Must be supported for numerical and datetime data types. Returns a float for numerical data types, and datetime (with the appropriate timedelta format string) for datetime dtypes.

Parameters:
  • correction – Degrees of freedom adjustment. Setting this parameter to a value other than 0 has the effect of adjusting the divisor during the calculation of the standard deviation according to N-correction, where N corresponds to the total number of elements over which the standard deviation is computed. When computing the standard deviation of a population, setting this parameter to 0 is the standard choice (i.e., the provided column contains data constituting an entire population). When computing the corrected sample standard deviation, setting this parameter to 1 is the standard choice (i.e., the provided column contains data sampled from a larger population; this is commonly referred to as Bessel’s correction). Fractional (float) values are allowed. Default: 1.

  • skip_nulls – Whether to skip null values.

sum(*, skip_nulls: bool | Scalar = True) Scalar

Reduction returns a scalar.

Must be supported for numerical and datetime data types. The returned value has the same dtype as the column.

take(indices: Self) Self

Select a subset of rows, similar to ndarray.take.

Parameters:

indices – Positions of rows to select.

to_array() Any

Convert to array-API-compliant object.

The resulting array will have the corresponding dtype from the Array API:

  • Bool() -> ‘bool’

  • Int8() -> ‘int8’

  • Int16() -> ‘int16’

  • Int32() -> ‘int32’

  • Int64() -> ‘int64’

  • UInt8() -> ‘uint8’

  • UInt16() -> ‘uint16’

  • UInt32() -> ‘uint32’

  • UInt64() -> ‘uint64’

  • Float32() -> ‘float32’

  • Float64() -> ‘float64’

Null values are not supported and must be filled prior to conversion.

Returns:

Any – An array-API-compliant object.

Notes

While numpy arrays are not yet array-API-compliant, implementations may choose to return a numpy array (for numpy prior to 2.0), with the understanding that consuming libraries would then use the array-api-compat package to convert it to a Standard-compliant array.
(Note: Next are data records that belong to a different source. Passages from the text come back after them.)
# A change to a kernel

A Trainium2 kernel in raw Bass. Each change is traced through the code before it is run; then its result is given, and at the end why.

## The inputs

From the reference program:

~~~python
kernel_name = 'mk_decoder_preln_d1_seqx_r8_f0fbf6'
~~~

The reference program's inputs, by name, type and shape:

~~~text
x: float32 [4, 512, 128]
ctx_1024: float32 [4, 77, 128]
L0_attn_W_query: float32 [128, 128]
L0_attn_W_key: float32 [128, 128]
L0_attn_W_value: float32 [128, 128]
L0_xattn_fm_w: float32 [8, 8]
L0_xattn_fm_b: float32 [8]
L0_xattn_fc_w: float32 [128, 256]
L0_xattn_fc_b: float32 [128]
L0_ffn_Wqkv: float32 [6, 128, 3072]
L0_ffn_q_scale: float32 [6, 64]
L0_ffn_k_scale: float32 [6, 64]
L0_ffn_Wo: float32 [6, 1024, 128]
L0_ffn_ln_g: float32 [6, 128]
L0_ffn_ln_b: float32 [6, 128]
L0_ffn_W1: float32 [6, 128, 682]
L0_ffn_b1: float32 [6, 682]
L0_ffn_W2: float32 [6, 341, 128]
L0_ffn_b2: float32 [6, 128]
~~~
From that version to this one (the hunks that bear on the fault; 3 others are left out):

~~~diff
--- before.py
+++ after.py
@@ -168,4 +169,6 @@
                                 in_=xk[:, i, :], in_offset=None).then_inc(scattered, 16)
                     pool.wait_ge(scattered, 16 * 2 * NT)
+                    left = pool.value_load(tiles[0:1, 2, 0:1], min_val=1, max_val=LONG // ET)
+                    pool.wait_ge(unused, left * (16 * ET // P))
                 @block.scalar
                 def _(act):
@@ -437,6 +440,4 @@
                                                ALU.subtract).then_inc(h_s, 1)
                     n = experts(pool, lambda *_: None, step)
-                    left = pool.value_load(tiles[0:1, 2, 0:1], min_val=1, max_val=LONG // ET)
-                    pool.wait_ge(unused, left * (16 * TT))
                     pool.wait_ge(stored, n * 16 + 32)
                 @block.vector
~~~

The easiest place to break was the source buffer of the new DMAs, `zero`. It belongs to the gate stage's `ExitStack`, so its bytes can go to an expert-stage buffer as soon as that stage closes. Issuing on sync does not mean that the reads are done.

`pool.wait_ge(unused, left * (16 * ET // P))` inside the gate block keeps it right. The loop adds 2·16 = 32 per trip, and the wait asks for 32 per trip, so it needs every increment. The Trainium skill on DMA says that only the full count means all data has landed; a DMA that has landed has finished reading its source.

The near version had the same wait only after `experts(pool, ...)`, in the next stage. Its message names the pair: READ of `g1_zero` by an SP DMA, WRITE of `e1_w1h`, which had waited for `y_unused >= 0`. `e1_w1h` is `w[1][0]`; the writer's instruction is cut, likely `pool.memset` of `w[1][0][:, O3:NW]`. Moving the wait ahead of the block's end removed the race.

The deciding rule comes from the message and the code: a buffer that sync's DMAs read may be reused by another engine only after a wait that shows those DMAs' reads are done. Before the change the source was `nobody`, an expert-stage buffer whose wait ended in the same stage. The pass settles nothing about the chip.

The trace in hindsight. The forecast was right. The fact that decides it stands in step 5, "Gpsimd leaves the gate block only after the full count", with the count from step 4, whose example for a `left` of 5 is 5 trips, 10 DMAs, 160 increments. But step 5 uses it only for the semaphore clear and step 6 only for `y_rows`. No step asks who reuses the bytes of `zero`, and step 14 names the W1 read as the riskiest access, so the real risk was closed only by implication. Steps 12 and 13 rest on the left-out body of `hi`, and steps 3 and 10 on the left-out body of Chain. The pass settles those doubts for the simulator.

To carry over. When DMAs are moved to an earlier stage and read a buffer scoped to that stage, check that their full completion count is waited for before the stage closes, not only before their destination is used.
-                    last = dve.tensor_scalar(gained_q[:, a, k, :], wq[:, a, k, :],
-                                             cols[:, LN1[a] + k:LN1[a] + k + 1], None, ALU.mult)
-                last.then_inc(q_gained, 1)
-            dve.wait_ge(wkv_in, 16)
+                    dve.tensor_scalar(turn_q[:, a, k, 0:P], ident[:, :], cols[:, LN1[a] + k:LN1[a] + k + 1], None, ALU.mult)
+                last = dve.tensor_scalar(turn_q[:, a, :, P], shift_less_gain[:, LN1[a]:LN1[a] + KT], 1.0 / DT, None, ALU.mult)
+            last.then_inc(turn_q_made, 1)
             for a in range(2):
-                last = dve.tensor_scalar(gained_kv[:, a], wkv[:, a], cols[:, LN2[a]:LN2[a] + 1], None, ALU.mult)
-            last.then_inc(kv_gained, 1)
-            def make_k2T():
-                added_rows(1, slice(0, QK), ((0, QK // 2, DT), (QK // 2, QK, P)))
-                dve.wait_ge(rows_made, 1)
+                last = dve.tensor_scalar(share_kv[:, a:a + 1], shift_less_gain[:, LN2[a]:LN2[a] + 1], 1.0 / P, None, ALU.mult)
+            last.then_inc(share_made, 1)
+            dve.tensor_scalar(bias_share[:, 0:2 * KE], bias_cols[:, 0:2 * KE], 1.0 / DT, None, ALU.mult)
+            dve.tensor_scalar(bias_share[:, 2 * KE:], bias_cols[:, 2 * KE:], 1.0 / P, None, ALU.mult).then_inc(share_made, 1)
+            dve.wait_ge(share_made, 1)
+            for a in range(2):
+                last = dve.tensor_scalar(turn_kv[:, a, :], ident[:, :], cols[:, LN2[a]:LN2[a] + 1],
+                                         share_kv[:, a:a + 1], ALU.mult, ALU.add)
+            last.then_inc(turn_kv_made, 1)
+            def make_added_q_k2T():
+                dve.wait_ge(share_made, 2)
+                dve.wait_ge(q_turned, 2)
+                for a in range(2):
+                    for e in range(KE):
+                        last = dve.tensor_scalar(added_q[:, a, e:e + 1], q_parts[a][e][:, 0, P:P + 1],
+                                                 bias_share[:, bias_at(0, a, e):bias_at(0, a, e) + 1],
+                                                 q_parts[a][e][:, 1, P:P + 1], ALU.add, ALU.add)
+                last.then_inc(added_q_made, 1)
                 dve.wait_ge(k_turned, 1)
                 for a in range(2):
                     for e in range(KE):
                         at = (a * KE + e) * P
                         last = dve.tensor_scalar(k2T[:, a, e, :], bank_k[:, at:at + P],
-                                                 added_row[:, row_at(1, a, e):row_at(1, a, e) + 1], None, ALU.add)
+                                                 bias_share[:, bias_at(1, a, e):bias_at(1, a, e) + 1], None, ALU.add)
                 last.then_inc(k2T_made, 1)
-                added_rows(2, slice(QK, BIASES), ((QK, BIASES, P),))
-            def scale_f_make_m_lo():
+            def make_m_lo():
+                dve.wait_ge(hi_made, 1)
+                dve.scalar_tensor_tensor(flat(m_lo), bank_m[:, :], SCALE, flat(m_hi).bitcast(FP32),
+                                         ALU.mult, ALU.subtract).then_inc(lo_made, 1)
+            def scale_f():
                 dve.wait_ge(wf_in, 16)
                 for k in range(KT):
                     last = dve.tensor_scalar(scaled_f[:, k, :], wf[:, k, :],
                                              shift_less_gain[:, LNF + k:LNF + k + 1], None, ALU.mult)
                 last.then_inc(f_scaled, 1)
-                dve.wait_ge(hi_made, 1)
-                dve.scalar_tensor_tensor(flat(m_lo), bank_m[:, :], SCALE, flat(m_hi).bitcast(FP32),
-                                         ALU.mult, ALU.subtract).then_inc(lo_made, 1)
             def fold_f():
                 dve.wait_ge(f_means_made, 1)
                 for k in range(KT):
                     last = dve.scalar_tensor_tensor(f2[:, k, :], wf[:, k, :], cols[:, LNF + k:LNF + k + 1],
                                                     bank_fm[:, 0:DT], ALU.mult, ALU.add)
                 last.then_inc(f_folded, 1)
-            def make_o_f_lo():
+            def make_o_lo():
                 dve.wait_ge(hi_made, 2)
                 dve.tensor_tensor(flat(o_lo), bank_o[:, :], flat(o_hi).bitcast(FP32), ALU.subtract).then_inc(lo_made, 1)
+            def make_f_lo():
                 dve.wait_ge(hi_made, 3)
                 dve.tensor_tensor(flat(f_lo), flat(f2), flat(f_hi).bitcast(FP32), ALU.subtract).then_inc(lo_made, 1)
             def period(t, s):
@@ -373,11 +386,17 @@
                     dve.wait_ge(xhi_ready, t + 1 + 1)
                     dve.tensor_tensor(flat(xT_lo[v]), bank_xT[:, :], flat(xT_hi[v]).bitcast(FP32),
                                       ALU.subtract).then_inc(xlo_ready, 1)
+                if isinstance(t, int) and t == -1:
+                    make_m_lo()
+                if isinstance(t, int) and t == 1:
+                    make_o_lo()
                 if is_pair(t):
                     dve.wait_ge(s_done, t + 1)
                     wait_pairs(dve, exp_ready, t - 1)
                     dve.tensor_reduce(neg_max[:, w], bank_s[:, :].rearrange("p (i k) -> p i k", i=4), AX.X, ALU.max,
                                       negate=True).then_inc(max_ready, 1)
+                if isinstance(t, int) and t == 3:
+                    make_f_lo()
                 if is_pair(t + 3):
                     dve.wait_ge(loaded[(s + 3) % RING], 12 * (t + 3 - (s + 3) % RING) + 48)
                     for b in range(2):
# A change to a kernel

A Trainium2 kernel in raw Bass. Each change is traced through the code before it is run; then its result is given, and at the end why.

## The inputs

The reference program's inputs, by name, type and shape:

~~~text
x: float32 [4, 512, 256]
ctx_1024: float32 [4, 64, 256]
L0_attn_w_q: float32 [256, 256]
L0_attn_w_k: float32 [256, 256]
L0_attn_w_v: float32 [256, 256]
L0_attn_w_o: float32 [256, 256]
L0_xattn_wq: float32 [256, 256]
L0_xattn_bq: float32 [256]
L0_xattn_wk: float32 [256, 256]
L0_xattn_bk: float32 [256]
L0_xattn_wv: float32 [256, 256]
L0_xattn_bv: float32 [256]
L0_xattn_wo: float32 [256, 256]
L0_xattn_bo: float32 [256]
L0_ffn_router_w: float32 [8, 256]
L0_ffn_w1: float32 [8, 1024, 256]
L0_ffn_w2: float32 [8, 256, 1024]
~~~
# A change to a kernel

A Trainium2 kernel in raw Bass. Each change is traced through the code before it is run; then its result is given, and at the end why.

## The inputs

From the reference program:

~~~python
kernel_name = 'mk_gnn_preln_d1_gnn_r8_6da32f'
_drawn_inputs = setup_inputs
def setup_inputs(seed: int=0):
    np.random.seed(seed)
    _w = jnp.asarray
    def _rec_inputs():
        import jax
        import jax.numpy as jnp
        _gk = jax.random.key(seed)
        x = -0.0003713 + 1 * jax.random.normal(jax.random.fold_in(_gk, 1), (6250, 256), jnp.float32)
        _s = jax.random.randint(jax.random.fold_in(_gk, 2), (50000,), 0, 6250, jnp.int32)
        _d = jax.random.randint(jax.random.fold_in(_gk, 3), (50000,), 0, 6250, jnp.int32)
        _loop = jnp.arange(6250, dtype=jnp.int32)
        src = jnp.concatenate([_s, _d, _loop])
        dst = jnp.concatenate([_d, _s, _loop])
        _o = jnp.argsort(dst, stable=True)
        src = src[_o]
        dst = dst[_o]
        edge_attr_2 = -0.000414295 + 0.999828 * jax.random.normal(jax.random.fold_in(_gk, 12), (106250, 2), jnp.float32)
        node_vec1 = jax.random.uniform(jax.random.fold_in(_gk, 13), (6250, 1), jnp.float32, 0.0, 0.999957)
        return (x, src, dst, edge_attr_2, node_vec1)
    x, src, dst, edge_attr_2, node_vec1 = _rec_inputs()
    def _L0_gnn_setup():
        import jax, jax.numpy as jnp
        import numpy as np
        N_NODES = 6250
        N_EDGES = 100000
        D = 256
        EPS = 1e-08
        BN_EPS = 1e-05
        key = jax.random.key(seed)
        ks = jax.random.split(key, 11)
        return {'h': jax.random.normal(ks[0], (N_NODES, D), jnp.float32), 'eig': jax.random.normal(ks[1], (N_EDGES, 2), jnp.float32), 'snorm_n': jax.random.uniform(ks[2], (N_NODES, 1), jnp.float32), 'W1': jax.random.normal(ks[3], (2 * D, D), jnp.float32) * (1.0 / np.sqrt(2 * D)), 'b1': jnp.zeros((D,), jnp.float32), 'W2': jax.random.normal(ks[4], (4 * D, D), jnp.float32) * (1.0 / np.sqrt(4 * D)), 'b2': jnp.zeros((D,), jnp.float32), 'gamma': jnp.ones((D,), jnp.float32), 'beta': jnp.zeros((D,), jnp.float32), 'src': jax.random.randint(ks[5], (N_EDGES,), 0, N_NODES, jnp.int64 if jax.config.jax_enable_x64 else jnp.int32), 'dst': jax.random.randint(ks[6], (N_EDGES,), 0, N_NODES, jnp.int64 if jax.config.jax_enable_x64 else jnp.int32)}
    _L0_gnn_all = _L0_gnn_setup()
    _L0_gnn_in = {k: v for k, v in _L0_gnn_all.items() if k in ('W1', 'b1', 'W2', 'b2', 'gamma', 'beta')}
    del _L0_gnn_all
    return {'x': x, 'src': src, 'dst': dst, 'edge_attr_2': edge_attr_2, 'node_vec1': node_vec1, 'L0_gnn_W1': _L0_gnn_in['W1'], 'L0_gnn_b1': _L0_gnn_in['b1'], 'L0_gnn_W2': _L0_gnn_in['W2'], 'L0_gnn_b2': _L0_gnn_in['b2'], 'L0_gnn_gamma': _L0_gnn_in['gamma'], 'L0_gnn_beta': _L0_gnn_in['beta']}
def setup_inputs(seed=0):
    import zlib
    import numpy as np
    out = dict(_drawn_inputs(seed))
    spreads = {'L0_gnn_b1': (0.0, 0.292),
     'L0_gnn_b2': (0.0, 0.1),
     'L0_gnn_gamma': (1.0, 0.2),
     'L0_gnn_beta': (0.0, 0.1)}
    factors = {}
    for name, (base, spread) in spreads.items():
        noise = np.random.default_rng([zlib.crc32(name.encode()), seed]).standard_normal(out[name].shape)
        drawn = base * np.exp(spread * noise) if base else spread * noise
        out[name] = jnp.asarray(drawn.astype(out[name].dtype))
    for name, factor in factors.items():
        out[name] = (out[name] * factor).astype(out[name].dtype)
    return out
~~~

unique_indices(*, skip_nulls: bool | Scalar = True) Self

Return indices corresponding to unique values in Column.

Returns:

Column – Indices corresponding to unique values.

Notes

There are no ordering guarantees. In particular, if there are multiple indices corresponding to the same unique value, there is no guarantee about which one will appear in the result. If the original Column contains multiple 'NaN' values, then only a single index corresponding to those values will be returned. Likewise for null values (if skip_nulls=False). To get the unique values, you can do col.take(col.unique_indices()).

unix_timestamp(*, time_unit: str | Scalar = 's') Self

Return number of seconds / milliseconds / microseconds since the Unix epoch.

The Unix epoch is 00:00:00 UTC on 1 January 1970.

Parameters:

time_unit – Time unit to use. Must be one of ‘s’, ‘ms’, or ‘us’.

Returns:

Column – Integer data type. For example, if the date is 1970-01-02T00:00:00.123456, and the time_unit is 's', then the result should be 86400, and not 86400.123456. Information smaller than the given time unit should be discarded.

var(*, correction: float | Scalar = 1, skip_nulls: bool | Scalar = True) Scalar

Reduction returns a scalar.

Must be supported for numerical and datetime data types. Returns a float for numerical data types, and datetime (with the appropriate timedelta format string) for datetime dtypes.

Parameters:
  • correction – Correction to apply to the result. For example, 0 for sample standard deviation and 1 for population standard deviation. See Column.std for a more detailed description.

  • skip_nulls – Whether to skip null values.

year() Self

Return ‘year’ component of each element of Date and Datetime columns.

For example, return 1981 for 1981-01-02T12:34:56.123456.

Return column should be of (signed) integer dtype.